I am intending to run an Object Detection pipeline using the DLAs onboard. Request input with how to fix this or which Tao based object detection model will work with DLAs.

Thank you in advance

  1. could you share the nvinfer’s configuration file? did you set enable-dla and use-dla-core? please refer to nvinfer for more explaination.
  2. noticing it is warning log, how do you know every layer get error?

Hi. Thank you for your reply.

  1. nvinfer config file attached. config_infer_primary (copy).txt (967 Bytes)

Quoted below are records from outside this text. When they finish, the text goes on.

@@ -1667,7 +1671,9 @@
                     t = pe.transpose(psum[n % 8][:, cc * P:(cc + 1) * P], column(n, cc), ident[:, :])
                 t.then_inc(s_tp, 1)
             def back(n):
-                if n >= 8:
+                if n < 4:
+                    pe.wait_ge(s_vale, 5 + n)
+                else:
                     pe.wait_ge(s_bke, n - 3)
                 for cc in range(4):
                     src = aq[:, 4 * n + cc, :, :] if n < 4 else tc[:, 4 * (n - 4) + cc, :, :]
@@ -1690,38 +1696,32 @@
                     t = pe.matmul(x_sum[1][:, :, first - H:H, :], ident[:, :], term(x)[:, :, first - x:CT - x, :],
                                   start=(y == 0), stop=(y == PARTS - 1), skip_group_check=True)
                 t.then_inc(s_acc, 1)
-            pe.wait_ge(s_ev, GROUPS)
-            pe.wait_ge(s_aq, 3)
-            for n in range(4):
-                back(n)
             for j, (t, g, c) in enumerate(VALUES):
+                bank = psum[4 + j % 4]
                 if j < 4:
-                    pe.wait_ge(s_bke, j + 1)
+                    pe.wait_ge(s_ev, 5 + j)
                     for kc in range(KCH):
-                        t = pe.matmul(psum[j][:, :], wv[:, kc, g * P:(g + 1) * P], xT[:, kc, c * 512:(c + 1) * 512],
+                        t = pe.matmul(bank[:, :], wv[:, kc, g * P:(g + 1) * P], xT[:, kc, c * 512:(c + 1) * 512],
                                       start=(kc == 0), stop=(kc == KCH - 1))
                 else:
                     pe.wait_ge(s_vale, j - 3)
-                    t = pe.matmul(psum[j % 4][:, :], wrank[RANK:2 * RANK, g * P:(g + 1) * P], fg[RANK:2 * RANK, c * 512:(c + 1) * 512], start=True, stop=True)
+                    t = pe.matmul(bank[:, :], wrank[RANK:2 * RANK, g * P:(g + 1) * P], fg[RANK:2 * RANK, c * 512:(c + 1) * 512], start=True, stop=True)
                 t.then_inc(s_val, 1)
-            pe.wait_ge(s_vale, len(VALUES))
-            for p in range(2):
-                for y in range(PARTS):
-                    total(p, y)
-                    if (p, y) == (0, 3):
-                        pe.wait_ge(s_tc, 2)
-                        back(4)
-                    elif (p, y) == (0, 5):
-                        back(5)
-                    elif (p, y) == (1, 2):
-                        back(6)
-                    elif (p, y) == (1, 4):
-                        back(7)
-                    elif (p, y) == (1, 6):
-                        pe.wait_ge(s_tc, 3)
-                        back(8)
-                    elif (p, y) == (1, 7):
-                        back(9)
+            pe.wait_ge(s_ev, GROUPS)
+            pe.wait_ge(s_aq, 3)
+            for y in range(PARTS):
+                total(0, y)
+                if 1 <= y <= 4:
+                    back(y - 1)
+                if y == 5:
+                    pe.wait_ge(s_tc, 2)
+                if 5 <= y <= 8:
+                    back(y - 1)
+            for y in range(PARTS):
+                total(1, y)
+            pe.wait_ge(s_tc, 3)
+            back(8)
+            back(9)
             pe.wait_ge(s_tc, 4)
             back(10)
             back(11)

did you set enable-dla and use-dla-core? → I used enable-dla

  1. Error on my part to call it an error! :)
    However, I want to push this workload onto the DLA, so as to free up GPU load for other functionality. Here the DLA is failing and its falling back onto the GPU.

Look forward to your response.

from the logs, DLA does not support FP32 precision type. are that “output_bbox/bias” layer FP32 precision type? are all layer FP32 precision type?

In the config file I specified it for FP16.

0=FP32, 1=INT8, 2=FP16 mode

network-mode=2

Is this something I would need to do before exporting the etlt from Tao?

Please refer to Transfer Learning Toolkit DLA warning messages - #7 by Morganh
Actually you can ignore the warning info which mentions that the layer does not support DLA.
The layer have been fused into another layer which DLA supports.

Hi Morgan,

I set the following relevant settings in the config file:

enable-dla=1
use-dla-core=0
infer-dims=3;384;1248 (do I need to reduce this size? )

DLA core seems to have been activated when I used JTOP to visualize what is happening, however, there is still significant GPU usage.

I’ve attached the output log here:
log.txt (64.0 KB)

The model I am trying to run is a custom trained detecnet (resenet34 backbone). I have done NO pruning, int8 calib or QAT on this model. Do I need to do any of those?

There is no update from you for a period, assuming this is not an issue any more. Hence we are closing this topic. If need further support, please open a new one. Thanks.

You can run official deepstream_tao_app(GitHub - NVIDIA-AI-IOT/deepstream_tao_apps: Sample apps to demonstrate how to deploy models trained with TAO on DeepStream) along with the peoplenet etlt model
PeopleNet | NVIDIA NGC
Set infer-dims=3;544;960

This topic was automatically closed 14 days after the last reply. New replies are no longer allowed.